Пришел конец 1857 года, когда послышались первые освободительные шаги. Но донское дворянство только на очередном собрании, в мае 1858 года, заявило о своей готовности приступить к улучшению быта крестьян. В это же время я был зачислен в один из полков, предназначенных на кавказскую линию, согласно закона 1855 года. Я совершенно растерялся. Начав уверять кого следует о своей непригодности к такой службе, я приводил в доказательство и кривизну левой ноги, и то, что я в детстве был испуган медведем, — я встречал в ответ одни улыбки без всякой готовности помочь. Добрейший из добрых и благороднейший Иван Алексеевич Машлыкин, бывший в ту пору войсковым дворянским депутатом, в семье которого я был хорошо принят, войдя в горькое мое положение, взялся хлопотать и побывал как у начальника штаба В. И. Андриянова, так и у наказного атамана Хомутова. Но лица эти, выразив ему свое сожаление, сослались на закон, обойти который не сочли себя в праве. Так и остался я со своим горем. Бывало ляжешь спать и начнешь думать о том, как же это я, боящийся собственного коня и обыкновенной скачки у новочеркасских мельниц, да буду вести казаков против стреляющего пулями и рубящего кривыми саблями неприятеля-чеченца? Да первая пуля непременно попадет в меня, да самый паршивый горец разрубит меня на части... И нервная дрожь пробегала по телу и не давала возможности сомкнуть глаза... Выручил меня из этой беды покойный И. С. Култышкин, войсковой дежурный штаб-офицер. Он отыскал закон, по которому офицеры, желающие поступить в военную академию, зачисляются на два года в образцовые полки для узнания фронта, а затем допускаются к экзаменам. Я ухватился за эту нить с жадностью и в таком смысле приготовил рапорт начальнику штаба. Покойный Виссарион Иванович прочитал бумагу, усмехнулся и произнес: «Хорошо, пусть будет по вашему; только могу вас уверить, молодой человек, что вы скорее женитесь, чем поступите в академию». Из кавказского полка меня исключили, оставив в учебном, а я в том же году влюбился, а в следующем и женился. Вскоре после того закон 1855 года остался мертвою буквою и мы все разместились в разные должности, по внутреннему управлению, в Новочеркасске и отдались всецело его засасывающей тине...

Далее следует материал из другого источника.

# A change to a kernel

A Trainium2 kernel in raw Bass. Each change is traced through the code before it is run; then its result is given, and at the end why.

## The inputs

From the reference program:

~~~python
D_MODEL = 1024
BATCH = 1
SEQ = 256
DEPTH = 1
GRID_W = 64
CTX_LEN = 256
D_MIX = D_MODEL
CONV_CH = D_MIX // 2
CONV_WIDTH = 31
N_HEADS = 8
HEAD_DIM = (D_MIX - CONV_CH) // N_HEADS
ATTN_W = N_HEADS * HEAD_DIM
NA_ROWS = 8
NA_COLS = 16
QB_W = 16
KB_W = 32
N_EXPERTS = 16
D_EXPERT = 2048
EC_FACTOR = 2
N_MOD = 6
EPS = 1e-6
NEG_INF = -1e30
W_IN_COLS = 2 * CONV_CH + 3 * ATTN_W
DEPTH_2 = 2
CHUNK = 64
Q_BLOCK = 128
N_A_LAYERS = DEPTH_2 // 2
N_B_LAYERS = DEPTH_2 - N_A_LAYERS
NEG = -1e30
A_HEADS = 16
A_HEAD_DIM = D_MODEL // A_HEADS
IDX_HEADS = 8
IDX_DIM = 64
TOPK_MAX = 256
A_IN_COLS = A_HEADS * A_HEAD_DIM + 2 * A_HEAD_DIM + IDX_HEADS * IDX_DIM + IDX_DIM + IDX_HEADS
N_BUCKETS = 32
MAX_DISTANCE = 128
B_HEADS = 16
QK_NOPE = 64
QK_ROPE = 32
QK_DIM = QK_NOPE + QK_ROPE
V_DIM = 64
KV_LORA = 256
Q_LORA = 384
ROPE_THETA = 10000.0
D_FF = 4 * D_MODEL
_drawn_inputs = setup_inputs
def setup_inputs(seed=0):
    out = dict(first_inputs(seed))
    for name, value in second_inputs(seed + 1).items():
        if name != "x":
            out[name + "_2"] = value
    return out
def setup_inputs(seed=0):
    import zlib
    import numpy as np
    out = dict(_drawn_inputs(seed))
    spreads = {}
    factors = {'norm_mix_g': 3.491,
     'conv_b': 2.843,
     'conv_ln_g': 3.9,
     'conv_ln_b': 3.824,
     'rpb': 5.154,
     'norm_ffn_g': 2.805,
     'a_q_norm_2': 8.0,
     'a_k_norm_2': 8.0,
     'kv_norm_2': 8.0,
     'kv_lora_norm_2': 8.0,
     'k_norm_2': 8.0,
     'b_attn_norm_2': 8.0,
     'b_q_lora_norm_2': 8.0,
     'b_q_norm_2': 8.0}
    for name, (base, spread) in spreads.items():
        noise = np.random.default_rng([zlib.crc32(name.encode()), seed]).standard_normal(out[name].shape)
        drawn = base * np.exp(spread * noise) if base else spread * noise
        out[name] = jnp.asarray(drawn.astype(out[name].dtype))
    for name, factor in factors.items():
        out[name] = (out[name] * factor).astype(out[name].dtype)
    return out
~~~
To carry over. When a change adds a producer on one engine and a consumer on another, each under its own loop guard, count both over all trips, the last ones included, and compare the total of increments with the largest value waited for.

С тех пор прошло 45 лет и памяти своей не веришь! Словно какой-то давнишний тяжелый сон. Это глумление над людьми, получавшими высшее гражданское образование, глумление не людей, а самого закона, одной рукой поощряющего просвещение, а другой — толкающего это просвещение в грязь невылазную; это глумление над юношами, только что подходящими к жизни робкими шагами, глумление под видом пользы для службы, для общественного дела! Не правда ли, что это — сон? Но да будут благословенны те темные времена и именно за то, что повториться не могут...
Источник: Донские областные ведомости. 1902. 3 апр.